Li Miaoxin, Li Jiang, Li Mulin Jun, Pan Zhicheng, Hsu Jacob Shujui, Liu Dajiang J, Zhan Xiaowei, Wang Junwen, Song Youqiang, Sham Pak Chung
Department of Medical Genetics, Center for Genome Research, Center for Precision Medicine, Zhongshan School of Medicine, Sun Yat-sen University, Guangzhou, 510080, China.
The Centre for Genomic Sciences, the University of Hong Kong, Pokfulam, Hong Kong.
Nucleic Acids Res. 2017 May 19;45(9):e75. doi: 10.1093/nar/gkx019.
Whole genome sequencing (WGS) is a promising strategy to unravel variants or genes responsible for human diseases and traits. However, there is a lack of robust platforms for a comprehensive downstream analysis. In the present study, we first proposed three novel algorithms, sequence gap-filled gene feature annotation, bit-block encoded genotypes and sectional fast access to text lines to address three fundamental problems. The three algorithms then formed the infrastructure of a robust parallel computing framework, KGGSeq, for integrating downstream analysis functions for whole genome sequencing data. KGGSeq has been equipped with a comprehensive set of analysis functions for quality control, filtration, annotation, pathogenic prediction and statistical tests. In the tests with whole genome sequencing data from 1000 Genomes Project, KGGSeq annotated several thousand more reliable non-synonymous variants than other widely used tools (e.g. ANNOVAR and SNPEff). It took only around half an hour on a small server with 10 CPUs to access genotypes of ∼60 million variants of 2504 subjects, while a popular alternative tool required around one day. KGGSeq's bit-block genotype format used 1.5% or less space to flexibly represent phased or unphased genotypes with multiple alleles and achieved a speed of over 1000 times faster to calculate genotypic correlation.

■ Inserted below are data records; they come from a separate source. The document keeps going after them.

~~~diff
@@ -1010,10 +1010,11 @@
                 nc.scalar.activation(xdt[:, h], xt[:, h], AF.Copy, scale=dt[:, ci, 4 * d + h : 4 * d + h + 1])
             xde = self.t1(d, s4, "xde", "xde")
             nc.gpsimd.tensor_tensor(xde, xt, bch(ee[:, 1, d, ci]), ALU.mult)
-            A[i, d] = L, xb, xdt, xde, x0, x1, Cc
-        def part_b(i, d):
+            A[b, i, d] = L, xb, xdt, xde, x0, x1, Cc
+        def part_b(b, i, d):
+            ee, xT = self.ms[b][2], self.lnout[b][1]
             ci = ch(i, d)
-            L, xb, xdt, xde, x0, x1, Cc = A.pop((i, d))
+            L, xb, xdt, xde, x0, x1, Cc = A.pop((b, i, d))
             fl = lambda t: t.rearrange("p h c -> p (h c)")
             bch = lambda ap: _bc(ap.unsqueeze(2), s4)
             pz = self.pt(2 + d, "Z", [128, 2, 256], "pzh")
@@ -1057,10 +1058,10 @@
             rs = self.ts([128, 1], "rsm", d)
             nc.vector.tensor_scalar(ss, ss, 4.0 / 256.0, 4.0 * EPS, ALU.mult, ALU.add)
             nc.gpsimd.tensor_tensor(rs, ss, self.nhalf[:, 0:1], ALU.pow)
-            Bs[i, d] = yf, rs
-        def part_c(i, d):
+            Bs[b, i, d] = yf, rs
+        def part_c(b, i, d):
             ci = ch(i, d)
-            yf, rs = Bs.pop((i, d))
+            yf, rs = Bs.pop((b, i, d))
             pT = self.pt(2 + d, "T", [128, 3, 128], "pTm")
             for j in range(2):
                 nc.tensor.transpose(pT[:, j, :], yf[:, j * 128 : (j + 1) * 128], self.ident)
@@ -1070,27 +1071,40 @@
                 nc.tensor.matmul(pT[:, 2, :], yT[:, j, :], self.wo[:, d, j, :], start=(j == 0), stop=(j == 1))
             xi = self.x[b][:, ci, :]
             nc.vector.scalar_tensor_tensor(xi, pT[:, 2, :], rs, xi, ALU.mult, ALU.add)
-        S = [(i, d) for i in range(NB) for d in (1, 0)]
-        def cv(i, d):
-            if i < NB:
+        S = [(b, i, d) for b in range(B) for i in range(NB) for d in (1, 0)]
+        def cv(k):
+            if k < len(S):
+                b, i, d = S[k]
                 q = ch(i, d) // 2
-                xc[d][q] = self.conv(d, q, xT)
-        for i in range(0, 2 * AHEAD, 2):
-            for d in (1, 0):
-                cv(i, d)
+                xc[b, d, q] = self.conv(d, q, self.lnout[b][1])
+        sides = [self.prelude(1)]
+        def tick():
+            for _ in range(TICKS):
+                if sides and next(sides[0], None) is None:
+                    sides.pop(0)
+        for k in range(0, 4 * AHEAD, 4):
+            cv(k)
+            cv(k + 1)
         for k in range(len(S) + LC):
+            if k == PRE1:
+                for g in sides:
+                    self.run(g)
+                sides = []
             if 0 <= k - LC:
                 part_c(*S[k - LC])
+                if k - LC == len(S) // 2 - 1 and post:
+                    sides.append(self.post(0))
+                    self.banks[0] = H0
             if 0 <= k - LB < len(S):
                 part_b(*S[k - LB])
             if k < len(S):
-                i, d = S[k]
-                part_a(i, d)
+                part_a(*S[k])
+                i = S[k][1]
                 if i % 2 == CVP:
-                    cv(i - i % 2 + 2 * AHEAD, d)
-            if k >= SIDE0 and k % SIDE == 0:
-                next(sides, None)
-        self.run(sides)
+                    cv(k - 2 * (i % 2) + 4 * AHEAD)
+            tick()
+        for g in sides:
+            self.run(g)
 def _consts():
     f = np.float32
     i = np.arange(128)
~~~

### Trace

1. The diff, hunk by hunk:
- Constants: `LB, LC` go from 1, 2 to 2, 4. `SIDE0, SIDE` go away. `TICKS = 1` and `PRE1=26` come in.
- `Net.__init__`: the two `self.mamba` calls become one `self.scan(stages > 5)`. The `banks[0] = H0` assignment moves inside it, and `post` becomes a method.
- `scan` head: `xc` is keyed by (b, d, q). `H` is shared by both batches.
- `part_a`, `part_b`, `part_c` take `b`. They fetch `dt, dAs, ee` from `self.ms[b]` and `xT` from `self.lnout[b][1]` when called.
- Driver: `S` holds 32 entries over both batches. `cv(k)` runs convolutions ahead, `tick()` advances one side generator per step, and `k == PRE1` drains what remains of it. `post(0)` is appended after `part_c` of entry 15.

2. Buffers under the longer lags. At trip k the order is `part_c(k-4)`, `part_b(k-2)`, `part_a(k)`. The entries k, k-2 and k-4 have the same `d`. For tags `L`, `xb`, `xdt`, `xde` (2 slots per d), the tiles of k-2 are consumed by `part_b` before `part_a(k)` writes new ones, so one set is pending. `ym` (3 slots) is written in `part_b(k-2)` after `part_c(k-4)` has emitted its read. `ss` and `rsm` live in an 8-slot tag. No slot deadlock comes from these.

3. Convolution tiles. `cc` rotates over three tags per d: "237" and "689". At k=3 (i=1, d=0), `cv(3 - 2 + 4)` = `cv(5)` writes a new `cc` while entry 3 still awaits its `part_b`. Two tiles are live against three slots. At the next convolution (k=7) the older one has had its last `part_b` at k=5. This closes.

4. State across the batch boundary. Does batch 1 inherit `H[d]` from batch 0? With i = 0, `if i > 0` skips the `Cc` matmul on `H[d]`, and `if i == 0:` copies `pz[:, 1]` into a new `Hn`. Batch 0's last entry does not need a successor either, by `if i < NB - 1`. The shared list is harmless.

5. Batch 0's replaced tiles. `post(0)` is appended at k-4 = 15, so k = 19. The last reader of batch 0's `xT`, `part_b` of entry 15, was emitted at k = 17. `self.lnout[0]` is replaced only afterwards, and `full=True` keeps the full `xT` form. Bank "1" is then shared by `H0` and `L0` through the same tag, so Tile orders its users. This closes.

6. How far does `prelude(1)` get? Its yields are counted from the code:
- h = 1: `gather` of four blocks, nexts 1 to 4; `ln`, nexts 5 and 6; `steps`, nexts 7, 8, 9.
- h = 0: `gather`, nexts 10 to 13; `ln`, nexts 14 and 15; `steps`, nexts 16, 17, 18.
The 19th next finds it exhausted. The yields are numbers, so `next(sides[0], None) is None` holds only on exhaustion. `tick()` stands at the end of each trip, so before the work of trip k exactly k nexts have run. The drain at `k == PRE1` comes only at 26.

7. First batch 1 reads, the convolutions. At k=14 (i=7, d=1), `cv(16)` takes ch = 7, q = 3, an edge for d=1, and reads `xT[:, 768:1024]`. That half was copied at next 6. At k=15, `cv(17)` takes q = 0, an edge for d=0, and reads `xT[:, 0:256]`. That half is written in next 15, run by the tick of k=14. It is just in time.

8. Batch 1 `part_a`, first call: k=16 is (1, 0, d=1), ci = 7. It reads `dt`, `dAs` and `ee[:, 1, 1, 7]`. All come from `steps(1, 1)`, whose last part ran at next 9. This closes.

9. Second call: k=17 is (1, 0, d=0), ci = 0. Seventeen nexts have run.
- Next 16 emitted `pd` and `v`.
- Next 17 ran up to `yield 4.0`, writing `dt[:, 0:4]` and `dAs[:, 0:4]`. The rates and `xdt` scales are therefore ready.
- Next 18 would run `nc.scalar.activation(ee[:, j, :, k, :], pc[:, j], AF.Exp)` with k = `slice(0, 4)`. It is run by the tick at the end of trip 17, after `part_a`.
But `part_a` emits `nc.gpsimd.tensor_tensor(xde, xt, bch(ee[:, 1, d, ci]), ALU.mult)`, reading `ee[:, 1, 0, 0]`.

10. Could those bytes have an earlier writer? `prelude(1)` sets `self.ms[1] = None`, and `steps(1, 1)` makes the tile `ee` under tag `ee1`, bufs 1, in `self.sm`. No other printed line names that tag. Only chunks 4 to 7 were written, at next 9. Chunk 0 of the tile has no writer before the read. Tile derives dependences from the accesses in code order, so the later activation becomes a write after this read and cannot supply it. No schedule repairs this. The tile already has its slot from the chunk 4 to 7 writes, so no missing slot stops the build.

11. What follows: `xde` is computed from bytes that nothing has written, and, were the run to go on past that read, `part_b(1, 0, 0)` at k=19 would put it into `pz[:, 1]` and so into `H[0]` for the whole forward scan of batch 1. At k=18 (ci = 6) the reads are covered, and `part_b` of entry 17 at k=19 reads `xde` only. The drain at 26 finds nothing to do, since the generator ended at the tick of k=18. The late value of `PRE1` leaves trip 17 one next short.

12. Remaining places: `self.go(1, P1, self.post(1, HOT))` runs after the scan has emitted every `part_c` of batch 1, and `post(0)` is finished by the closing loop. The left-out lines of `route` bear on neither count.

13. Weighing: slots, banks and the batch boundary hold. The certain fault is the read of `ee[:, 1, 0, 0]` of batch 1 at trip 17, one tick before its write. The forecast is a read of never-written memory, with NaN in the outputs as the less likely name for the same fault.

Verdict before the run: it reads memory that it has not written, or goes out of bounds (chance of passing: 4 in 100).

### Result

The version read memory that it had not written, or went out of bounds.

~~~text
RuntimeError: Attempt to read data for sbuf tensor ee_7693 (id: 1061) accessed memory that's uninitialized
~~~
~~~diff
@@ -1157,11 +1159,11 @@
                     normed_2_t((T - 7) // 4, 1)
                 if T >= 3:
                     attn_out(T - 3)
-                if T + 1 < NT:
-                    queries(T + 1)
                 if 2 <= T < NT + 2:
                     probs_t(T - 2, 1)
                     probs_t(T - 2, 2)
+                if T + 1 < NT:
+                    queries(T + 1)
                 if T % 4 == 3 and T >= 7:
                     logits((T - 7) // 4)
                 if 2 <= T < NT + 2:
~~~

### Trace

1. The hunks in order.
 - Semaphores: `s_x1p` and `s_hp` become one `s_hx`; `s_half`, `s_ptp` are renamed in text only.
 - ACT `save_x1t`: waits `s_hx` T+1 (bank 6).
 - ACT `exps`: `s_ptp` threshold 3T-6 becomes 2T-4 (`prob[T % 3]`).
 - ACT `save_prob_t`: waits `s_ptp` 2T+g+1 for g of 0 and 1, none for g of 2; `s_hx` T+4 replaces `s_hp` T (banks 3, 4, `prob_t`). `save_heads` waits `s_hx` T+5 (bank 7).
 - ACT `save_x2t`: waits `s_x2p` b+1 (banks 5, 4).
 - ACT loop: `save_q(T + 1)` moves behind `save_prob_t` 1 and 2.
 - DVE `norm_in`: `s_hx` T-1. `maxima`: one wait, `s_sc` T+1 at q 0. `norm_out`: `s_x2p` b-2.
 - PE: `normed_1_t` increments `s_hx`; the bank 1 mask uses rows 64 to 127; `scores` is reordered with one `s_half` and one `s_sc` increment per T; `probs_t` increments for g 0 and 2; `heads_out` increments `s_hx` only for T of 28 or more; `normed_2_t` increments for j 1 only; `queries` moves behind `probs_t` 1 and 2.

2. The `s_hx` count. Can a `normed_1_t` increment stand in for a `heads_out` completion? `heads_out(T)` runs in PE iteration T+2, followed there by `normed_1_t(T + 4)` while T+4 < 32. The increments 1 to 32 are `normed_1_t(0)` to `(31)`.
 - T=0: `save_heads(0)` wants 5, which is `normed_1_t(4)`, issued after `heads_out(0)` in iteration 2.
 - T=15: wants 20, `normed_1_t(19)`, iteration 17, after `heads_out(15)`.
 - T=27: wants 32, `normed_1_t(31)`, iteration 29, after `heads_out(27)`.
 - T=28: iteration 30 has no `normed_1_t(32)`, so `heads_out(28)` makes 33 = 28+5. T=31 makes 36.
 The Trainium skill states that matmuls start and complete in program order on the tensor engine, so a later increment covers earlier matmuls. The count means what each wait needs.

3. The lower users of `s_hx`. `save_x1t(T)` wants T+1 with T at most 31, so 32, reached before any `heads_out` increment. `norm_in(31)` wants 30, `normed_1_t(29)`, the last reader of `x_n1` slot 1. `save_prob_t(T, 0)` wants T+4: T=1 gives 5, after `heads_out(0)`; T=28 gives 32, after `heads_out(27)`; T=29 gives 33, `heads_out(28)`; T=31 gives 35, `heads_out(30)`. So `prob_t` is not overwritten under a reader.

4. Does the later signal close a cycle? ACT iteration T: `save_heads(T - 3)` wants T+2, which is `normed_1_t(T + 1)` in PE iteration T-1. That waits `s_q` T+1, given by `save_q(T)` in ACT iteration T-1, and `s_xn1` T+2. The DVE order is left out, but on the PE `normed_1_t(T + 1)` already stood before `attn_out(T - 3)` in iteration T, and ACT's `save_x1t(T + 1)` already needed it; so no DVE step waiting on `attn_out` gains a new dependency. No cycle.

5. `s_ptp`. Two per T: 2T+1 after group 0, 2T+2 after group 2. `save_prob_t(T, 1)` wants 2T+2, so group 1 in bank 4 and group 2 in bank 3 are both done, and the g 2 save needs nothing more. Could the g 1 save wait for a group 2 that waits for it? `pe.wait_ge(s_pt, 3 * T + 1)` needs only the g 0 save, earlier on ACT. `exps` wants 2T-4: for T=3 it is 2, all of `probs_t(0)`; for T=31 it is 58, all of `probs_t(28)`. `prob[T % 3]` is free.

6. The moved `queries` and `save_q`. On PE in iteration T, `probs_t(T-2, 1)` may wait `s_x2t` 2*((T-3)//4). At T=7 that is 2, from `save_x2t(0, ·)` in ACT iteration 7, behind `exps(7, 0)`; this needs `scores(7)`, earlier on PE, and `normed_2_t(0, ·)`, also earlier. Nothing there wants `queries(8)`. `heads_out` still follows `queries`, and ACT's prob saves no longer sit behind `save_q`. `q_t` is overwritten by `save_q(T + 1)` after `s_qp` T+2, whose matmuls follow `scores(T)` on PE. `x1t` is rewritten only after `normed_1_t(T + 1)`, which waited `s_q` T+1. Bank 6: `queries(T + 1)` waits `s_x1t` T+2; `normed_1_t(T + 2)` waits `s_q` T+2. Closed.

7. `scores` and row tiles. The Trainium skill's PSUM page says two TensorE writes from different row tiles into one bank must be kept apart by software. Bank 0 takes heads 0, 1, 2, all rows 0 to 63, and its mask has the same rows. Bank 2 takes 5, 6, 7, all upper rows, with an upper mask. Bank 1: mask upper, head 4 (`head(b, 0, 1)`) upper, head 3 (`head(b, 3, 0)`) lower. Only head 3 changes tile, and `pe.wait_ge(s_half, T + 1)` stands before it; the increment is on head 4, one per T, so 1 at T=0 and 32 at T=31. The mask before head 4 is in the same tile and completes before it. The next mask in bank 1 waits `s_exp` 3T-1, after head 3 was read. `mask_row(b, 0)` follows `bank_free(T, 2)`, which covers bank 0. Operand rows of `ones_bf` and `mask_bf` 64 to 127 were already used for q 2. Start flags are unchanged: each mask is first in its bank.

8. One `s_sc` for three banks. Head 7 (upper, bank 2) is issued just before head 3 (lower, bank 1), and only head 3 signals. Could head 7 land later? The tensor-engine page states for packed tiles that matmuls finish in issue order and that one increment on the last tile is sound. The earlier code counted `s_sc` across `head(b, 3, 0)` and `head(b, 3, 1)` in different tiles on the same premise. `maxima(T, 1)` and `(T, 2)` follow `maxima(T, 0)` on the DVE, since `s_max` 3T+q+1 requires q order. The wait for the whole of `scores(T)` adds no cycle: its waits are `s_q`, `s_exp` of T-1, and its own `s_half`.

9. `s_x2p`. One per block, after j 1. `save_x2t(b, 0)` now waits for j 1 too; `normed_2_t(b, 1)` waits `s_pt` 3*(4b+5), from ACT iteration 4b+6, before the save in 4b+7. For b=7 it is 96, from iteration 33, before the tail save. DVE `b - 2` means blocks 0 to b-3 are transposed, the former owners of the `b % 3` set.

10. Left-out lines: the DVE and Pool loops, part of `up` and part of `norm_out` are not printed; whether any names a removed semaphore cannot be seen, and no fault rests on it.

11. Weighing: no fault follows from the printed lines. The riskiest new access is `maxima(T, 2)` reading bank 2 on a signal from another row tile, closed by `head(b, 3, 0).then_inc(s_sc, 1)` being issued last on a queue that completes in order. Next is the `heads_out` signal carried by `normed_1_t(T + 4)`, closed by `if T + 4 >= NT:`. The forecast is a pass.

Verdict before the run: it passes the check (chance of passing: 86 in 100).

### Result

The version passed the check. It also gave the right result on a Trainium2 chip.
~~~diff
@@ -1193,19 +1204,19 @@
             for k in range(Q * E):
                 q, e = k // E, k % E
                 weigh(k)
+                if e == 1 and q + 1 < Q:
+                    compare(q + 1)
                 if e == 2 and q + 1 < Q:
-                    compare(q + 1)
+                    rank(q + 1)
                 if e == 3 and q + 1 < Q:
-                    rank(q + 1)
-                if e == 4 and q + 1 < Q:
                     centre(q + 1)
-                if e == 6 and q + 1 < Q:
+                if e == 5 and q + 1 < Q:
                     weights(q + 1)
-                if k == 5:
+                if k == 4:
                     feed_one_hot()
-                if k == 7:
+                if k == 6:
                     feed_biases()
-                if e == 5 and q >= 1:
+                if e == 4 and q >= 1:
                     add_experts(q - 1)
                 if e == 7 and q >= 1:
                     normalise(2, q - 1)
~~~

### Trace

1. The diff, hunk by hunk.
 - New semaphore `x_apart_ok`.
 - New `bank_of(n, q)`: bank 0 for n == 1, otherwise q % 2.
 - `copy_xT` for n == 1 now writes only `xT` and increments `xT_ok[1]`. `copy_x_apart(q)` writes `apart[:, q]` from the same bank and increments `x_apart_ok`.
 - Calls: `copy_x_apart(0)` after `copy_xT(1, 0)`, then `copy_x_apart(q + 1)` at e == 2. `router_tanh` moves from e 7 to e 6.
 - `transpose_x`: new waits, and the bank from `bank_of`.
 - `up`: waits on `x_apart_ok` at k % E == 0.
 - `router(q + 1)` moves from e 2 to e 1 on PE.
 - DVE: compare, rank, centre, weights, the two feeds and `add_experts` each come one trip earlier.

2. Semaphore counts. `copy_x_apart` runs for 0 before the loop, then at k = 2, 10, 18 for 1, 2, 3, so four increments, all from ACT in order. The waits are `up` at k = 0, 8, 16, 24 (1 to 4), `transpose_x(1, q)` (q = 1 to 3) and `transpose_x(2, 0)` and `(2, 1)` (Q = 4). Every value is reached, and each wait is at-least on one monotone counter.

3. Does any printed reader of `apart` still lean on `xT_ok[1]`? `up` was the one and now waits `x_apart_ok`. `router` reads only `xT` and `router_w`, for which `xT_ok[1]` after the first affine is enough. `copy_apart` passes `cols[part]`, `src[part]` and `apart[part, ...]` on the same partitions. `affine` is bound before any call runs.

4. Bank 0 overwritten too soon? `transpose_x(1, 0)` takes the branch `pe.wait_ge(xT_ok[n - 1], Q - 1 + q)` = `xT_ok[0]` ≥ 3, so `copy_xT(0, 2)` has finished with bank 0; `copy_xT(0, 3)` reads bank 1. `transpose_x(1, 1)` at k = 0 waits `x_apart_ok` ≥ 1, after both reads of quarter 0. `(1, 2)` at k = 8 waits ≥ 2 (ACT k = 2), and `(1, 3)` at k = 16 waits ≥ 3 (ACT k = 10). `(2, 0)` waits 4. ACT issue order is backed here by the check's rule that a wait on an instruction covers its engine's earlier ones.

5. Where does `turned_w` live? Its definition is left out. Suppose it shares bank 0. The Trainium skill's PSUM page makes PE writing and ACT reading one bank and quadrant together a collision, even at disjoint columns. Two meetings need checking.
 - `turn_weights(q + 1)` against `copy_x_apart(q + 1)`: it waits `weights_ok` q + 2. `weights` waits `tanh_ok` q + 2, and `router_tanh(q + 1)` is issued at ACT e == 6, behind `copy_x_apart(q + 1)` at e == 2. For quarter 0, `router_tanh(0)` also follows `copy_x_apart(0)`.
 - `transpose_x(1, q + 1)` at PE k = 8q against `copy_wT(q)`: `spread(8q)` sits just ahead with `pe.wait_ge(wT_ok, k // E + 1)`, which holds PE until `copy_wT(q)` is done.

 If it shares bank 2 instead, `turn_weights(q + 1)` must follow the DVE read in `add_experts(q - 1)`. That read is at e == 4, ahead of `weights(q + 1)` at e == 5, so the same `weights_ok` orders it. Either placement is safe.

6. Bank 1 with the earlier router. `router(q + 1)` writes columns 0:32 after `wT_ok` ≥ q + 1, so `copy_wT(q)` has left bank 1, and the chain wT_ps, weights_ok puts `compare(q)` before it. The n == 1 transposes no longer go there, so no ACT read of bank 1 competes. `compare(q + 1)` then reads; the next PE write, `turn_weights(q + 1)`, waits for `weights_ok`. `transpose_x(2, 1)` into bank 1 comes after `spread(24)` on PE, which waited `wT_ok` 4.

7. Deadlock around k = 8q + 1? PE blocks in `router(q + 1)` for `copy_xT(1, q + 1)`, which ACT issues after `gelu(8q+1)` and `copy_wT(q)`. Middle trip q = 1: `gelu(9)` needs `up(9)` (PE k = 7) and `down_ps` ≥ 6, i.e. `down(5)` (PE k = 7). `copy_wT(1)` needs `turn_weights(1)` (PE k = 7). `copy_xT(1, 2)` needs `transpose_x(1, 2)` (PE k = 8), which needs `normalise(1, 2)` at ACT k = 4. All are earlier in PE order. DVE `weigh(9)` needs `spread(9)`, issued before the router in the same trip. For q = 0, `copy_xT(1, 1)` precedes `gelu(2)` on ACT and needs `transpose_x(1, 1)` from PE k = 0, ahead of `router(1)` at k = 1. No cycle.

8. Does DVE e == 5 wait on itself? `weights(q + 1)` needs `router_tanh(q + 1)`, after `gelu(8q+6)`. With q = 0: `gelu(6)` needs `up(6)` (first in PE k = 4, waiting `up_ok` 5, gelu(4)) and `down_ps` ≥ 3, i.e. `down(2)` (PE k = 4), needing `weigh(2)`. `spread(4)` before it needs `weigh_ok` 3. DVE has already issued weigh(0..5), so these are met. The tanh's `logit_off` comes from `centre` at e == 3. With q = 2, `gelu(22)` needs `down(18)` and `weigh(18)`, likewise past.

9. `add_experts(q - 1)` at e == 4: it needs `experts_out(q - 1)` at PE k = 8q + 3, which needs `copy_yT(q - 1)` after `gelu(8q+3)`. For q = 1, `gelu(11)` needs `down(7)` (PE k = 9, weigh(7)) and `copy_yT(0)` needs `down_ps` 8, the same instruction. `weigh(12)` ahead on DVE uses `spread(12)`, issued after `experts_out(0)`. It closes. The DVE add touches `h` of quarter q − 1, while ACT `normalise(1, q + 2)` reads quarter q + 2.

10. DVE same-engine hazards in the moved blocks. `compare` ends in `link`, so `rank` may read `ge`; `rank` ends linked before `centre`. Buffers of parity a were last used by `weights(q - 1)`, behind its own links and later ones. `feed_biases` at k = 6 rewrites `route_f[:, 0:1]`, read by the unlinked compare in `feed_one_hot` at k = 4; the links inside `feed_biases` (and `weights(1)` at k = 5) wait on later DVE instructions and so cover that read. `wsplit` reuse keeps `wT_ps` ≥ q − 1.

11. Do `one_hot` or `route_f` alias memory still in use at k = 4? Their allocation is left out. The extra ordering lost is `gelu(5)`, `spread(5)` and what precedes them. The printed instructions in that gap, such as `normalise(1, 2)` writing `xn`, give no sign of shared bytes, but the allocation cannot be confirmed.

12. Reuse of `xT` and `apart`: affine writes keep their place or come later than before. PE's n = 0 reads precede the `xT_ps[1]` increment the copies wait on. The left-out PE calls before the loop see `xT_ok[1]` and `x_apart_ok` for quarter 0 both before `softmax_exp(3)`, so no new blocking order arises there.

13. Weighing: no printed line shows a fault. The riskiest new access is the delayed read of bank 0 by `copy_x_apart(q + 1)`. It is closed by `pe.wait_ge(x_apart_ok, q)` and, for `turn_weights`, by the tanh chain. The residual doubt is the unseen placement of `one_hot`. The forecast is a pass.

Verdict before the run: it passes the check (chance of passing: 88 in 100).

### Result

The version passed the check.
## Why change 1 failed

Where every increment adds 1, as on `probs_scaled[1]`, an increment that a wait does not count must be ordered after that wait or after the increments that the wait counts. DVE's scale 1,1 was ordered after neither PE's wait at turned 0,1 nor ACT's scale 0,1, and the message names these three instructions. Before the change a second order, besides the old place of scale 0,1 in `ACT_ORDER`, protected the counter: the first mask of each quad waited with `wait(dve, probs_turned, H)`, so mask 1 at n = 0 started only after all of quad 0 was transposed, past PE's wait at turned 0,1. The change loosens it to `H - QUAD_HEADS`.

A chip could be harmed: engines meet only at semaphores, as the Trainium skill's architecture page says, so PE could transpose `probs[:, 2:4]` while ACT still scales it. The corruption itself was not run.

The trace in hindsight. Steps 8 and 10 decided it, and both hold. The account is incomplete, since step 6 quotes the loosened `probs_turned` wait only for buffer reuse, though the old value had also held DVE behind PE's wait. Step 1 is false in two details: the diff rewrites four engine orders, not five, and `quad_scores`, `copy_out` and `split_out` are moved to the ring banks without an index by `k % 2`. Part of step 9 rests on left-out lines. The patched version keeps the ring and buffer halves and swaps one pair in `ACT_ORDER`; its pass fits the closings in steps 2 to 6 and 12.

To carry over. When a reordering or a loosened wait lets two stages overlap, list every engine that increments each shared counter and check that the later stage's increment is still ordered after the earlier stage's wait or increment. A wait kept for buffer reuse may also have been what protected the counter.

全基因组测序(WGS)是一种很有前景的策略,可用于揭示导致人类疾病和性状的变异或基因。然而,目前缺乏强大的平台来进行全面的下游分析。在本研究中,我们首先提出了三种新颖的算法,即序列缺口填充基因特征注释、位块编码基因型和文本行的分段快速访问,以解决三个基本问题。这三种算法随后构成了一个强大的并行计算框架KGGSeq的基础架构,用于整合全基因组测序数据的下游分析功能。KGGSeq配备了一套全面的分析功能,用于质量控制、过滤、注释、致病性预测和统计测试。在对来自千人基因组计划的全基因组测序数据进行测试时,KGGSeq注释的可靠非同义变异比其他广泛使用的工具(如ANNOVAR和SNPEff)多出数千个。在一台配备10个CPU的小型服务器上,只需大约半小时就能获取2504名受试者约6000万个变异的基因型,而另一个常用工具则需要大约一天时间。KGGSeq的位块基因型格式使用的空间不到1.5%,能够灵活地表示具有多个等位基因的分阶段或未分阶段基因型,并且计算基因型相关性的速度快了1000倍以上。